我写了一个Python程序并对它进行了Cythonize。Cython(30%)的加速效果并不令人满意。当然可以通过改变代码结构或代码的方式来优化它。任何帮助都将不胜感激。 程序基本上是采用数字高程模型(DEM)栅格图和同一形状的过量水地图。对于多余水图中的每个像素,它搜索四个相邻像素,并确定该像素是否低于周围的相邻像素,是否具有相同的级别或高于它们。基于此,它会增加像素处的水位,或者将多余的水分配给海拔较低的邻居。这个密码一直持续到所有多余的水都散落在地上。这是Cython版本的代码。在
import numpy as np
cimport numpy as np
cdef unravel(np.ndarray[np.int_t, ndim = 1] idx,int shape0, int shape1):
return idx//shape0, idx%shape1
cdef find_lower_neighbours(int i, int j, np.ndarray[np.double_t, ndim=2] water_level, double friction_head_loss):
cdef double current_water_el, minlevels, deltav_total, deltav_min
current_water_el = water_level[i,j]
cdef np.ndarray[np.double_t, ndim = 1] levels = np.zeros(4, dtype = np.double)
levels[:] = water_level[i - 1, j], water_level[i, j + 1], water_level[i + 1, j], water_level[i, j - 1]
minlevels = levels.min()
if current_water_el - minlevels < 0:
return 0, minlevels, 0
elif np.absolute(current_water_el - minlevels) < 0.0001:
res = np.where(np.absolute(levels - current_water_el) < 0.0001)
return 1, res[0], 0
else:
levels = current_water_el - levels
low_values_flags = levels < 0
levels[low_values_flags] = 0
deltav_total = np.sum(levels)
deltav_min = levels[levels > 0].min()
return 2, levels / (deltav_total + deltav_min), deltav_min / (deltav_total + deltav_min)
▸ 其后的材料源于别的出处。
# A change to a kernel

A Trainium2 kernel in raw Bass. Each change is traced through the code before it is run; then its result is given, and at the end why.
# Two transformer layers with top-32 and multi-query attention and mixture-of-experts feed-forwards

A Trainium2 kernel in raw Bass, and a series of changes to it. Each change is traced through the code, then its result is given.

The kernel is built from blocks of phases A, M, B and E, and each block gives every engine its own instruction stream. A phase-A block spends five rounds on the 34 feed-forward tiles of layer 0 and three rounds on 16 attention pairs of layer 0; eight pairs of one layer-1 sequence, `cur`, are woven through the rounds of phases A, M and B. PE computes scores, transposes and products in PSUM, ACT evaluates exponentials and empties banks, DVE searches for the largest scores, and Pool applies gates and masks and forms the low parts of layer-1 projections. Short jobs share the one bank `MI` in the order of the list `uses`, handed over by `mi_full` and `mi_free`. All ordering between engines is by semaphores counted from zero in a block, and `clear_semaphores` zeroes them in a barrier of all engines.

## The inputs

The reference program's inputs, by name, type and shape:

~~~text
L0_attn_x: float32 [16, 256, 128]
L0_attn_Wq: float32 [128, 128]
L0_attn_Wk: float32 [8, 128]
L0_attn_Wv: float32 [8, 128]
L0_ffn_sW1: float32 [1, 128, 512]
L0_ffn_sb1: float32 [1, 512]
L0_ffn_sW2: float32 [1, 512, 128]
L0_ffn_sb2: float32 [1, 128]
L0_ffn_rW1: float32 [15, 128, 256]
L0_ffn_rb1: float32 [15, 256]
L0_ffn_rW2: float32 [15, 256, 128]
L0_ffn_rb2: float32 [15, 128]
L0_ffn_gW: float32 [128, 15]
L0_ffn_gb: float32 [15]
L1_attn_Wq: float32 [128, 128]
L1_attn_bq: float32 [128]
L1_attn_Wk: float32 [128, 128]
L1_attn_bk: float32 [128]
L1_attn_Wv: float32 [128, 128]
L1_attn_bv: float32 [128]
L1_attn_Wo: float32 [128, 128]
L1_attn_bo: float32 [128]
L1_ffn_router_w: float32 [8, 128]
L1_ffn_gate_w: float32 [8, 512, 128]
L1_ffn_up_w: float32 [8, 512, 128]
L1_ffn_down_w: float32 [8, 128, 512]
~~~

cpdef np.ndarray[np.double_t, ndim=2] new_algorithm( np.ndarray[np.double_t, ndim=2] DEM, np.ndarray[np.double_t, ndim=2] extra_volume_map, double nodata, double pixel_area, double friction_head_loss , int von_neuman):
cdef int terminate = 0
cdef int iteration = 1
cdef double sum_extra_volume_map
index_dic_von_neuman = [[-1, 0], [0, 1], [1, 0], [0, -1]]
cdef int DEMshape0 = DEM.shape[0]
cdef int DEMshape1 = DEM.shape[1]
cdef np.ndarray[np.double_t, ndim = 2] water_levels
water_levels = np.copy(DEM)
cdef np.ndarray[np.double_t, ndim = 2] temp_water_levels
temp_water_levels = np.copy(water_levels)
cdef np.ndarray[np.double_t, ndim = 2] temp_extra_volume_map
temp_extra_volume_map = np.copy(extra_volume_map)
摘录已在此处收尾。